Figure 3.

Caspase-3 is required for axon degeneration following NGF withdrawal. A, E12.5 DRG explants from wild-type (WT) and Caspase-3 knockout (KO) mice were cultured for 2 days and subsequently deprived of NGF for 24 h using a function blocking antibody. WT explants had completely degenerated while we observed no apparent degeneration in the Caspase-3 KO. B, Identical findings were seen in Campenot chambers. Representative images are shown of three rows of axons per genotype. WT degeneration is shown after 36 h in anti-NGF, while the Caspase-3 KO cultures are shown following 60 h in anti-NGF to illustrate the magnitude of the protection observed. C, Quantification of phenotype from B. Axons are significantly protected from NGF deprivation at both 36 and 60 h; n = 6 Campenot chambers per genotype per time; *p < 0.001 at each time point, Student's t test. D, We observed protection against anti-NGF in Campenot chamber cultures treated with 30 μm z-DEVD-Fmk when the axons were from Caspase-3 heterozygous (Het) mice, whereas no protective effect was observed in WT axons. Representative images from the 36 h time point. E, Quantification of D. Significant protection is observed at the 36 h time point (p < 0.001, Student's t test, n = 5 per condition) but not at 60 h. Axons are visualized by TuJ1 immunoreactivity (A, B, D). F, Cleavage of Caspase-6 is visualized by immunostaining in WT explants deprived of NGF for 12 h.
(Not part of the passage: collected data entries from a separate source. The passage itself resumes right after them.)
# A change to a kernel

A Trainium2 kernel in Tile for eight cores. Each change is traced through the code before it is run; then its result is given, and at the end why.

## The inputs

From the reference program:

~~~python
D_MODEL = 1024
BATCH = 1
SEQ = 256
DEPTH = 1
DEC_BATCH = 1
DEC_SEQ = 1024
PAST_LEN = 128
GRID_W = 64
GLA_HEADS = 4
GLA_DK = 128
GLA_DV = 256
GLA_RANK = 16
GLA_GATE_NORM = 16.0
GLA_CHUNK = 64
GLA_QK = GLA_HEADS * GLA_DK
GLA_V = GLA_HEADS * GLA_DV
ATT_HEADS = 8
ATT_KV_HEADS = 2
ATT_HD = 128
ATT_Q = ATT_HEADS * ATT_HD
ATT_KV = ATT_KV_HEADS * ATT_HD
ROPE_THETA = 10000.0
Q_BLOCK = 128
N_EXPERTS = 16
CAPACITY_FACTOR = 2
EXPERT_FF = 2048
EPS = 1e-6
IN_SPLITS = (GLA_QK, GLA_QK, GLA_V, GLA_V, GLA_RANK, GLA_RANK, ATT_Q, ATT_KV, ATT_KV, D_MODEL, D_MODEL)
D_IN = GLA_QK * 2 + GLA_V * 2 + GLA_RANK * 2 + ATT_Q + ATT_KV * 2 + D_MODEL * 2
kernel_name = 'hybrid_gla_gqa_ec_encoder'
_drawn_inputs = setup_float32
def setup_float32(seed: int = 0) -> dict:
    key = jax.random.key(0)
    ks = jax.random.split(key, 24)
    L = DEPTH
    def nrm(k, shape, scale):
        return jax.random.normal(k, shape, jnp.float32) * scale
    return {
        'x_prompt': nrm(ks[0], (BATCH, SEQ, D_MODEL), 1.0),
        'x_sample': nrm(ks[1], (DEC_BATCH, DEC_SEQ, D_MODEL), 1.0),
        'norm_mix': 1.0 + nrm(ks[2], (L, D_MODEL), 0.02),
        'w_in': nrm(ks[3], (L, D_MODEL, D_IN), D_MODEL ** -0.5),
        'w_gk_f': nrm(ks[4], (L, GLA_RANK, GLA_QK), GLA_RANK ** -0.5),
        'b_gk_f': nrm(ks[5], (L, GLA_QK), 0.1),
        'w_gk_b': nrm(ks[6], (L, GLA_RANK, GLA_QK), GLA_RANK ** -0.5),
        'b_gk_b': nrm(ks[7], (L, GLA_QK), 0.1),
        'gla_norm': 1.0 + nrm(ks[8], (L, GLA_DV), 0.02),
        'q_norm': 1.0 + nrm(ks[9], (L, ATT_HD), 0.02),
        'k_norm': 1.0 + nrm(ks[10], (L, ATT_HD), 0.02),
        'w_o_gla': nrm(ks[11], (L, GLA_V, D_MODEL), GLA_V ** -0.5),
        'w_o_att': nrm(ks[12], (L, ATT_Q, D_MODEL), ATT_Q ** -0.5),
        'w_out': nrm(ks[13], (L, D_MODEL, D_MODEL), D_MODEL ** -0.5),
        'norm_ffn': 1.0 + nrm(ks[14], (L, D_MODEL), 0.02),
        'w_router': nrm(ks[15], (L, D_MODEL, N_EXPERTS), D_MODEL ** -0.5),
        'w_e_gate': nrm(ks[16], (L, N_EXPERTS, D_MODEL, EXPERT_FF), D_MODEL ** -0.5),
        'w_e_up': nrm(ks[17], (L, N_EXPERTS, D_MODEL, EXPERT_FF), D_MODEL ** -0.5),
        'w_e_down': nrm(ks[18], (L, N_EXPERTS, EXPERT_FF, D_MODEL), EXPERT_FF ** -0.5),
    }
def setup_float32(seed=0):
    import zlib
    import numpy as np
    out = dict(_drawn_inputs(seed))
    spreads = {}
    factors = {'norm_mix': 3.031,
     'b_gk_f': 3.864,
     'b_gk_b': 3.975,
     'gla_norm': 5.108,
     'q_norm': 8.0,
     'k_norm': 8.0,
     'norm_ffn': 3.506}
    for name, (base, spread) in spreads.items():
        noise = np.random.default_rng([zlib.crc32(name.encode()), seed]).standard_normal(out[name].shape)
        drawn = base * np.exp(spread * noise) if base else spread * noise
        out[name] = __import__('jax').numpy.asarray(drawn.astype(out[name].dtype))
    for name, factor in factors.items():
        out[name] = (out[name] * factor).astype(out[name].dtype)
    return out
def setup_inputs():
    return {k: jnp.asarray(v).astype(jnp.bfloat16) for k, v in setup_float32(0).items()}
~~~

This cleavage is eliminated in Caspase-3 knockout explants. G, No apparent protection from injury-induced Wallerian degeneration of axons was observed in Caspase-3 knockout explants following physical severing of proximal axons in vitro. Caspase-6 knockout explants were also not protected (data not shown). H, Similarly, loss of Caspase-3 does not protect axons in Campenot chambers from degeneration elicited by the chemotherapeutic agent vincristine.